**Task goal:**
In the entries that follow, find the line containing "loop by hand."; from there, copy every line exactly through the line containing "14, 16, 16.".

▼▼▼

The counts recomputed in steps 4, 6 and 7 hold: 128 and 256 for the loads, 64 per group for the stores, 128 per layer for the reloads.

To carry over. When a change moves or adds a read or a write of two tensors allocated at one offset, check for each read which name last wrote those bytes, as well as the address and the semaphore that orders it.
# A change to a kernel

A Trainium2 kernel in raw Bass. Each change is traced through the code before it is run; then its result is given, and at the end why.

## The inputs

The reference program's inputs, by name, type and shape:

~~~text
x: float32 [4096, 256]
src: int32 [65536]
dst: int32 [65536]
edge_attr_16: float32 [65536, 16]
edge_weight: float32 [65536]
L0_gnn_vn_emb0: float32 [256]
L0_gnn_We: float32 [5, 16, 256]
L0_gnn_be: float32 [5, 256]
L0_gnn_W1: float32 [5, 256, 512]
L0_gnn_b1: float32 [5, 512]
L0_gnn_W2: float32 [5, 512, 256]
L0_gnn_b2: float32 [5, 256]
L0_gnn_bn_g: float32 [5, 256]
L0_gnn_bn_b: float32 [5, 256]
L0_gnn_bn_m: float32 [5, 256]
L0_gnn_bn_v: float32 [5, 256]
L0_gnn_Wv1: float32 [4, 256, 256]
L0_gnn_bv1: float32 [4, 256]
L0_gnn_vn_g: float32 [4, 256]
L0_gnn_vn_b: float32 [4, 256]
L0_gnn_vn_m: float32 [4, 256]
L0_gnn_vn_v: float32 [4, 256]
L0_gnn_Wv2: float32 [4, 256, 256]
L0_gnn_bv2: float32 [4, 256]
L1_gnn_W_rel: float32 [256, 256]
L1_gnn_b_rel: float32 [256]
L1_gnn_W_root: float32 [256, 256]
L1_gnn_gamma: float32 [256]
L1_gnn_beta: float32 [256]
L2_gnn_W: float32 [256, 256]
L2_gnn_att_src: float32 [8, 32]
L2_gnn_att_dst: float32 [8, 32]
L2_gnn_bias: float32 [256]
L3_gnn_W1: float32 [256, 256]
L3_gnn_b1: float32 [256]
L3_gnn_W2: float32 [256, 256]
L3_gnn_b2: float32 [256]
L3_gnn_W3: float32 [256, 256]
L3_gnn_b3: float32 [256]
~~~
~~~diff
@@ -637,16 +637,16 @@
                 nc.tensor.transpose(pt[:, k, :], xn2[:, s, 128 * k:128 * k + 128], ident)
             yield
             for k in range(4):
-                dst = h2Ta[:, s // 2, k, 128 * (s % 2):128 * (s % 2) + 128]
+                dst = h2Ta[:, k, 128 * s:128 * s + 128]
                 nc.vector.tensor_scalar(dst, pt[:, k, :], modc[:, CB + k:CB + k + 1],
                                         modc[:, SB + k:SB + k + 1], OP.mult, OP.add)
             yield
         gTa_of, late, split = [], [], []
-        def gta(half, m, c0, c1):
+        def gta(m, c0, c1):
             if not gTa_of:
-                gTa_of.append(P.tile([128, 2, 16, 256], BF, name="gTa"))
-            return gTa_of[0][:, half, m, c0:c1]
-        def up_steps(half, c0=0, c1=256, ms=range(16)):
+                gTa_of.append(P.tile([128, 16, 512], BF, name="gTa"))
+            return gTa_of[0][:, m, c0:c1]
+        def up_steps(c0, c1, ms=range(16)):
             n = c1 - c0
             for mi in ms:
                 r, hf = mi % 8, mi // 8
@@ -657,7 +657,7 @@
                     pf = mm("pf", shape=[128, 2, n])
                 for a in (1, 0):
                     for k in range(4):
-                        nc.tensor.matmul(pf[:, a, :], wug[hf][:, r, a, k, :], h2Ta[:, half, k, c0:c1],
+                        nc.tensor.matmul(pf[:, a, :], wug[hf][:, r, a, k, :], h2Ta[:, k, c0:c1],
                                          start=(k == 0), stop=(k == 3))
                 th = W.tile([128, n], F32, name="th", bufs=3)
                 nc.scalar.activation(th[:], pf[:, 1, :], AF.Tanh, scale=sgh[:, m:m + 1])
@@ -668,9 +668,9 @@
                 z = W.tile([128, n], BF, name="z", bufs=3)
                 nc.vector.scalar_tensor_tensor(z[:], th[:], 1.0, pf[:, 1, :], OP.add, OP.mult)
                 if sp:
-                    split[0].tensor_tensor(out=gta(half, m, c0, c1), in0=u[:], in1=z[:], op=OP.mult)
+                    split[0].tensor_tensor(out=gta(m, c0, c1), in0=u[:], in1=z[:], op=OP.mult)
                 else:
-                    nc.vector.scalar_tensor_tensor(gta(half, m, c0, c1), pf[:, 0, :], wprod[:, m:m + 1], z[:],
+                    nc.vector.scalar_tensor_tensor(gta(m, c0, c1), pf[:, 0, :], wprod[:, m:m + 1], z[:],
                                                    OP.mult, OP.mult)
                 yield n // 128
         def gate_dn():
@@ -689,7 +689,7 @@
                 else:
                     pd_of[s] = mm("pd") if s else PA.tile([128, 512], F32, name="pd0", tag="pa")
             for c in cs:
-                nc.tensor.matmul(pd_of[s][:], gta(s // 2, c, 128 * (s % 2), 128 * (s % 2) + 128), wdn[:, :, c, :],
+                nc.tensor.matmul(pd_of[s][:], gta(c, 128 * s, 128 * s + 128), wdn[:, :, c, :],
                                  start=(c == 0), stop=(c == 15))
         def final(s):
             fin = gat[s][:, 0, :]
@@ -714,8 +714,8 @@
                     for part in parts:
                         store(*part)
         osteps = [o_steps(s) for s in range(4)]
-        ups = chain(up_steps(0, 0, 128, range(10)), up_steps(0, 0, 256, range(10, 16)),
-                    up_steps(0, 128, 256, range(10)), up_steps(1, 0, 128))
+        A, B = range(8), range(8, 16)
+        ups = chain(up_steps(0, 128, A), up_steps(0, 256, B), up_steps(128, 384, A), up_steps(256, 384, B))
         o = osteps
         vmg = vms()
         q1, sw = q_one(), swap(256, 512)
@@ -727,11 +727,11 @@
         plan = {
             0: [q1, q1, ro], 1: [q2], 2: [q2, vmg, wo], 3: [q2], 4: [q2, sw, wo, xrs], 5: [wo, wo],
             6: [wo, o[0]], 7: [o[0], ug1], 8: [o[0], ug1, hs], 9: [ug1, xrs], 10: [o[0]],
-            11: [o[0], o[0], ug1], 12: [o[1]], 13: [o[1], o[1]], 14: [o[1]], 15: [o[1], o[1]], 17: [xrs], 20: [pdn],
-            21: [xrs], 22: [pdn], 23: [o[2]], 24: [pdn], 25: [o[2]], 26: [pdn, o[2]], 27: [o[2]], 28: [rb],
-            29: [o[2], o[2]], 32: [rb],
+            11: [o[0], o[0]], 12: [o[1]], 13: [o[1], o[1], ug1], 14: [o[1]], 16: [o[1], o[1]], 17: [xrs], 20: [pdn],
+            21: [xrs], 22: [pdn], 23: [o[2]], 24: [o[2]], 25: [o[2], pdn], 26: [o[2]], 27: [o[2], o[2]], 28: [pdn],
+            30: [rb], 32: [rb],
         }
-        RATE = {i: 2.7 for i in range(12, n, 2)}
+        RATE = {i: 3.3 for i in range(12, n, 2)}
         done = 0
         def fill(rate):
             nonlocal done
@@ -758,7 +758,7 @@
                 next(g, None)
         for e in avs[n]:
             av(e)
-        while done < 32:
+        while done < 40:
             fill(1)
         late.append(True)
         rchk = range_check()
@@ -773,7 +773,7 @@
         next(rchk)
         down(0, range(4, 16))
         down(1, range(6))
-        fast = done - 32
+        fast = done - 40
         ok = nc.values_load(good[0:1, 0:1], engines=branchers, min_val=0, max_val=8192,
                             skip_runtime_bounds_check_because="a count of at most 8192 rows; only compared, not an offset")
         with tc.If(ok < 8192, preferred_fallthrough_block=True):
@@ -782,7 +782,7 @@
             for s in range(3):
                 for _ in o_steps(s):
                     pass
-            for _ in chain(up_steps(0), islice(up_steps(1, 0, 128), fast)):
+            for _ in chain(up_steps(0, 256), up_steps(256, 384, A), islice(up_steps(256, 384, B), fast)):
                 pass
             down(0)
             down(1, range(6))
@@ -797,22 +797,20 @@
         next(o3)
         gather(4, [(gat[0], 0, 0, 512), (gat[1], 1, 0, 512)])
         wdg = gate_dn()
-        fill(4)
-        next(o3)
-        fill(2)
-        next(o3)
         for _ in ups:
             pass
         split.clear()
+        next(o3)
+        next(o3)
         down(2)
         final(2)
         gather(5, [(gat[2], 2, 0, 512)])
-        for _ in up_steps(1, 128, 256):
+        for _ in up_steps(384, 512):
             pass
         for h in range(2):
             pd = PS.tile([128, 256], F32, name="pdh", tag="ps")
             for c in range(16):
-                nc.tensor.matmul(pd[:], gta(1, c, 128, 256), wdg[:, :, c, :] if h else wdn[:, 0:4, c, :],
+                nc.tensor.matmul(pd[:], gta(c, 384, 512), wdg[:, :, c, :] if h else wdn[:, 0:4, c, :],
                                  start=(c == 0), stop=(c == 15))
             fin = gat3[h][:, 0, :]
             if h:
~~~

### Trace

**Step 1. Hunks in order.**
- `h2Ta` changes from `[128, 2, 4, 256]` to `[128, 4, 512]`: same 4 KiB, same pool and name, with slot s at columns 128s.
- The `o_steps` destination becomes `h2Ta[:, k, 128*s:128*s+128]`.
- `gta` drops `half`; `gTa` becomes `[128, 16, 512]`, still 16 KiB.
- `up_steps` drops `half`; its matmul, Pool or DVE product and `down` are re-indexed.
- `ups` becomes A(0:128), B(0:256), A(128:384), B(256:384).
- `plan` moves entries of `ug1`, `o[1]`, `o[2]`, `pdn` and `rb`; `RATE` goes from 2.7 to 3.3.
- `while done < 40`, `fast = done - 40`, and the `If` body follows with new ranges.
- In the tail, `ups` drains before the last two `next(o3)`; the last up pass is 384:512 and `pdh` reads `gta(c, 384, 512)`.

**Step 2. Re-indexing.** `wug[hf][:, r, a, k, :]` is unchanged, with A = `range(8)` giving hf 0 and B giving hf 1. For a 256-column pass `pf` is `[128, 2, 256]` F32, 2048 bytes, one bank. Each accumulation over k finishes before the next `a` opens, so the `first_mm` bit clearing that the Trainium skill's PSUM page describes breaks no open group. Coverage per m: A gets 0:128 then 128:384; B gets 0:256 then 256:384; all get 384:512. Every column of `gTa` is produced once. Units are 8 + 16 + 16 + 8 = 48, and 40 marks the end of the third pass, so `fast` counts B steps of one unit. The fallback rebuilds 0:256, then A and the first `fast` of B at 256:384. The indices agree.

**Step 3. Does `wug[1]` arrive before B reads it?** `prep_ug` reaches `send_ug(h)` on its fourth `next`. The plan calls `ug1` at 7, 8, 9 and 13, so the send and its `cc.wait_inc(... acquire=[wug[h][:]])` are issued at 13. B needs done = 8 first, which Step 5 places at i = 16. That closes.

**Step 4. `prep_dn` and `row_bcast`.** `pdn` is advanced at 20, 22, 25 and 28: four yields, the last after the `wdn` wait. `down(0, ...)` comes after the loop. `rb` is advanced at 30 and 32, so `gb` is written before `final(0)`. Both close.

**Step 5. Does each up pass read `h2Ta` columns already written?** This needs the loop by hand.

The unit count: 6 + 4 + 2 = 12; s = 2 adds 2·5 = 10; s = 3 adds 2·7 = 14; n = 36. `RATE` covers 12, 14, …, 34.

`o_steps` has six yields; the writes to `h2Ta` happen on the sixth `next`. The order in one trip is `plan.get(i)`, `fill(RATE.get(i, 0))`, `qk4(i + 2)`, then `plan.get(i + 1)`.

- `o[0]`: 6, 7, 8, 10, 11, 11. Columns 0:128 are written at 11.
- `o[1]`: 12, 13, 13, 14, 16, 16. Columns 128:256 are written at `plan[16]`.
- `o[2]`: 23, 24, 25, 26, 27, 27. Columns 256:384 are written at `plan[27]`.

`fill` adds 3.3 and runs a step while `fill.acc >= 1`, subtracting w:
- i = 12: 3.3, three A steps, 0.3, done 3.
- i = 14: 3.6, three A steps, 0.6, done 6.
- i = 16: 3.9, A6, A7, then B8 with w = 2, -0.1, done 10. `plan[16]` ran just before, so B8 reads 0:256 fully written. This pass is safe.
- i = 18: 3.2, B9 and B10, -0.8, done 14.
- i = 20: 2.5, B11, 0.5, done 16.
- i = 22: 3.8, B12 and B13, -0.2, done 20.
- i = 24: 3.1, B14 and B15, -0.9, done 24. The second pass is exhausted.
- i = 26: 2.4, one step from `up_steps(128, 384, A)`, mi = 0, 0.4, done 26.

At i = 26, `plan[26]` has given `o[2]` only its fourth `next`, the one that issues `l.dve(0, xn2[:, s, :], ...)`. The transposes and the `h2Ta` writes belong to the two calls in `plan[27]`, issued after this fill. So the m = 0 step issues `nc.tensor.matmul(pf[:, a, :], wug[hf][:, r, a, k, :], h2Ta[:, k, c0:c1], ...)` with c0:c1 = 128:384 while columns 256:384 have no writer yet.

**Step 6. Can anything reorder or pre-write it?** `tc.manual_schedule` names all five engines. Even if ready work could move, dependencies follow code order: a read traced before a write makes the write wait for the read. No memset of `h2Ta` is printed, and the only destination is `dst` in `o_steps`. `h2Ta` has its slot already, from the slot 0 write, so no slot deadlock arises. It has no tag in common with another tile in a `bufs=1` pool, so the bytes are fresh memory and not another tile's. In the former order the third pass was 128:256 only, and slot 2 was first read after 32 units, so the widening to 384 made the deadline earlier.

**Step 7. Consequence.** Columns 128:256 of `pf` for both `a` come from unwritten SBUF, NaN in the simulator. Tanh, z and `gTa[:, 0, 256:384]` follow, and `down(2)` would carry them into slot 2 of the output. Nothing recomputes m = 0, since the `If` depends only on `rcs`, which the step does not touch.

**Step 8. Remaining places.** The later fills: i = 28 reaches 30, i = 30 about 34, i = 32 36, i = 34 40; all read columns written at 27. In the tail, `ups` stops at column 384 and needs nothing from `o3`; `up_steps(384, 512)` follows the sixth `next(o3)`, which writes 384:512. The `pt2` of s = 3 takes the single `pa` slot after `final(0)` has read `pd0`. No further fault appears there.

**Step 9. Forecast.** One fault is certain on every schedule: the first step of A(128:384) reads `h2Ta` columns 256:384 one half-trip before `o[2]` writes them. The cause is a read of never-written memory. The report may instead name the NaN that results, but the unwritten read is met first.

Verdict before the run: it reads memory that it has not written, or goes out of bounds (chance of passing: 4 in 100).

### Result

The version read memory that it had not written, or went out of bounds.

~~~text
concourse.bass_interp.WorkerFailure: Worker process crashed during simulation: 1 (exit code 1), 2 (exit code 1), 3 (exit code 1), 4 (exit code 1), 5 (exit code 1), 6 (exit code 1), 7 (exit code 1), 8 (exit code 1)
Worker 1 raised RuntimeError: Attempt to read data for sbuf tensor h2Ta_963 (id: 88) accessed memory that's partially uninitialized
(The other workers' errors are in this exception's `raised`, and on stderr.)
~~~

▲▲▲
▼▼▼

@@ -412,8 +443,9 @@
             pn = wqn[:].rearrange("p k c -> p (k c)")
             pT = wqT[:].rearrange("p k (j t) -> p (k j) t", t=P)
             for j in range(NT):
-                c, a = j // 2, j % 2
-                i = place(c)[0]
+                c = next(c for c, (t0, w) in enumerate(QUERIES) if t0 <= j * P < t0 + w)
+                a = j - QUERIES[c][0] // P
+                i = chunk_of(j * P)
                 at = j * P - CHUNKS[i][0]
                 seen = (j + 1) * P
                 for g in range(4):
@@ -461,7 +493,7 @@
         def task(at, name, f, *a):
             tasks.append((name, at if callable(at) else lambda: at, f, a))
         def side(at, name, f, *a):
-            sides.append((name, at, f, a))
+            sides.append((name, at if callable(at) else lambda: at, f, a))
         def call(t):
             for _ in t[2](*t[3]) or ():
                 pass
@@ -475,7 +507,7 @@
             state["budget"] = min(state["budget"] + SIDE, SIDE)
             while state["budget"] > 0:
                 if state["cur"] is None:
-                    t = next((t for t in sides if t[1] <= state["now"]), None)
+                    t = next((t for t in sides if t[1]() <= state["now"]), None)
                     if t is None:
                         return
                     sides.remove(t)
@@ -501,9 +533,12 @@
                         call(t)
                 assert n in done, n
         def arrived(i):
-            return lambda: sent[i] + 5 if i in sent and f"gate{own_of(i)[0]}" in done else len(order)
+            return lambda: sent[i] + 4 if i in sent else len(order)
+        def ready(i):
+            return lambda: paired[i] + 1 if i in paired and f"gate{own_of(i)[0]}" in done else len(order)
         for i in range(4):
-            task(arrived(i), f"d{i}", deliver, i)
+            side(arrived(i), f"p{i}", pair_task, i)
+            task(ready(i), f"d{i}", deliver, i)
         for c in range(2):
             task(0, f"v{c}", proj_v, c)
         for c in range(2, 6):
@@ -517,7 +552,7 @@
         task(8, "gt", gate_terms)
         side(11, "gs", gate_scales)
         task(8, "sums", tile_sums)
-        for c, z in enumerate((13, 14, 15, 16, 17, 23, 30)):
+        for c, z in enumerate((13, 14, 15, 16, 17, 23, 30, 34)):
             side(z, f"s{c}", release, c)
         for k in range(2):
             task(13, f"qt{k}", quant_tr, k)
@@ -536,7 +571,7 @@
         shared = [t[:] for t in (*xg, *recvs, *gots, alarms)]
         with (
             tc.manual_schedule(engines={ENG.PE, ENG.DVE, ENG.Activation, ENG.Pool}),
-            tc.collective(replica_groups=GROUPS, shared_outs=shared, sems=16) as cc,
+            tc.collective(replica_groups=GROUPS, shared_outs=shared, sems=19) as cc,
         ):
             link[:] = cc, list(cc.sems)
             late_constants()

▲▲▲
▼▼▼

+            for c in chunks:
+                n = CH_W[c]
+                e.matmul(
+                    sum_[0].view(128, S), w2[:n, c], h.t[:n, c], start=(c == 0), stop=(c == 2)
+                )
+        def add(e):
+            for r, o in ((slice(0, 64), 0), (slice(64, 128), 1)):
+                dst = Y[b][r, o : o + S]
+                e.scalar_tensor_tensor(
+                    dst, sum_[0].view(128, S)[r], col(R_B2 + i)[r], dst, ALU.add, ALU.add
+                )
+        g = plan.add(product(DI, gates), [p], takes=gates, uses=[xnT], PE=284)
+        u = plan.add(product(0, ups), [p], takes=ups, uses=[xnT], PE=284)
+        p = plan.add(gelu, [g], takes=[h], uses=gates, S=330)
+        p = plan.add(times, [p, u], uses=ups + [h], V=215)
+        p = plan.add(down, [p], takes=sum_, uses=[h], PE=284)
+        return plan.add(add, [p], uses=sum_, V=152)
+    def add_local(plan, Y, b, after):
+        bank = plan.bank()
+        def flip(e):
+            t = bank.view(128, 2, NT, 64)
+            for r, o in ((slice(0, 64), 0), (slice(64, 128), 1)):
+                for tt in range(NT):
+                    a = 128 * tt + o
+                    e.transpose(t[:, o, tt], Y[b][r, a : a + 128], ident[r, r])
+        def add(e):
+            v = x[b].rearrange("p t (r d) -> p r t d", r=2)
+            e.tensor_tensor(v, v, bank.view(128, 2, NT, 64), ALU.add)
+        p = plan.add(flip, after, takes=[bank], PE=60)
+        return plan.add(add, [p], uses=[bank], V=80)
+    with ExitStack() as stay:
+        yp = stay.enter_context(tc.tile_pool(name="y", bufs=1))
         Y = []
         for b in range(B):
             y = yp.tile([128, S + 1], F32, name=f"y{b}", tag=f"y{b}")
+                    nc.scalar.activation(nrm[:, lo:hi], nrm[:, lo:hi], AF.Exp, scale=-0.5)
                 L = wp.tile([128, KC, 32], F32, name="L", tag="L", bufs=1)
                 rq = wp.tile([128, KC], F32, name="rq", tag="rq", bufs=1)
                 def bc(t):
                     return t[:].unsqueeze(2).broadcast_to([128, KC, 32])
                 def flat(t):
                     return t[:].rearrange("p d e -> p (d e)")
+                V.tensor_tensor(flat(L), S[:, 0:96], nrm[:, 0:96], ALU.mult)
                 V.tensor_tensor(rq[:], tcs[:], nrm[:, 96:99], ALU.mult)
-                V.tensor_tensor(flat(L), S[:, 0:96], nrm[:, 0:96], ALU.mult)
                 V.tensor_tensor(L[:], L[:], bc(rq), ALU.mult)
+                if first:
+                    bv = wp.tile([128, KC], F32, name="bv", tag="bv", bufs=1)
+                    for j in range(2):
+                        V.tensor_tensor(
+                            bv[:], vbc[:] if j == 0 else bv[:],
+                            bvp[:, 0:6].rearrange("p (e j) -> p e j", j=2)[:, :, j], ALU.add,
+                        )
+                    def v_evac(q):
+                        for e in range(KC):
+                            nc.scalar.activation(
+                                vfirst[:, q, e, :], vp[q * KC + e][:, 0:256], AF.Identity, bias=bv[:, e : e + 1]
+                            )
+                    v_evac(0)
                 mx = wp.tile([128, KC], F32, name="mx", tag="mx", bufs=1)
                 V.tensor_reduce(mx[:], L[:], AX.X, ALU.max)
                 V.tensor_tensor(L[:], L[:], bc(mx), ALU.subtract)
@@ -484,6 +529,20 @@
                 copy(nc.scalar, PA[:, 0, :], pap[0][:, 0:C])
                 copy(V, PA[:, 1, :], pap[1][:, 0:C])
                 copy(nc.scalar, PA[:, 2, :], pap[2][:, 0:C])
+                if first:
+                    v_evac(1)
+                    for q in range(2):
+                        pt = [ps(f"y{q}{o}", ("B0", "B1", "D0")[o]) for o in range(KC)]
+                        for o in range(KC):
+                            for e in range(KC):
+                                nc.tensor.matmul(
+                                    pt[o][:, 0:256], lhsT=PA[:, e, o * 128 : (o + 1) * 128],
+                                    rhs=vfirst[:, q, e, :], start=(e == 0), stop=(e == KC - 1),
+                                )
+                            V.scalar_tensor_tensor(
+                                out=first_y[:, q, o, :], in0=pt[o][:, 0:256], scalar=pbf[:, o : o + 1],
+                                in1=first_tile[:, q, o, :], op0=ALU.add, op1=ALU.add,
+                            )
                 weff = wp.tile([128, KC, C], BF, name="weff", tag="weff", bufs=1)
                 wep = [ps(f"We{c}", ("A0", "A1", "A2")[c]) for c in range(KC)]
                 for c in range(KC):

▲▲▲

**Exercise response:**
**Step 5. Does each up pass read `h2Ta` columns already written?** This needs the loop by hand.

The unit count: 6 + 4 + 2 = 12; s = 2 adds 2·5 = 10; s = 3 adds 2·7 = 14; n = 36. `RATE` covers 12, 14, …, 34.

`o_steps` has six yields; the writes to `h2Ta` happen on the sixth `next`. The order in one trip is `plan.get(i)`, `fill(RATE.get(i, 0))`, `qk4(i + 2)`, then `plan.get(i + 1)`.

- `o[0]`: 6, 7, 8, 10, 11, 11. Columns 0:128 are written at 11.
- `o[1]`: 12, 13, 13, 14, 16, 16. Columns 128:256 are written at `plan[16]`.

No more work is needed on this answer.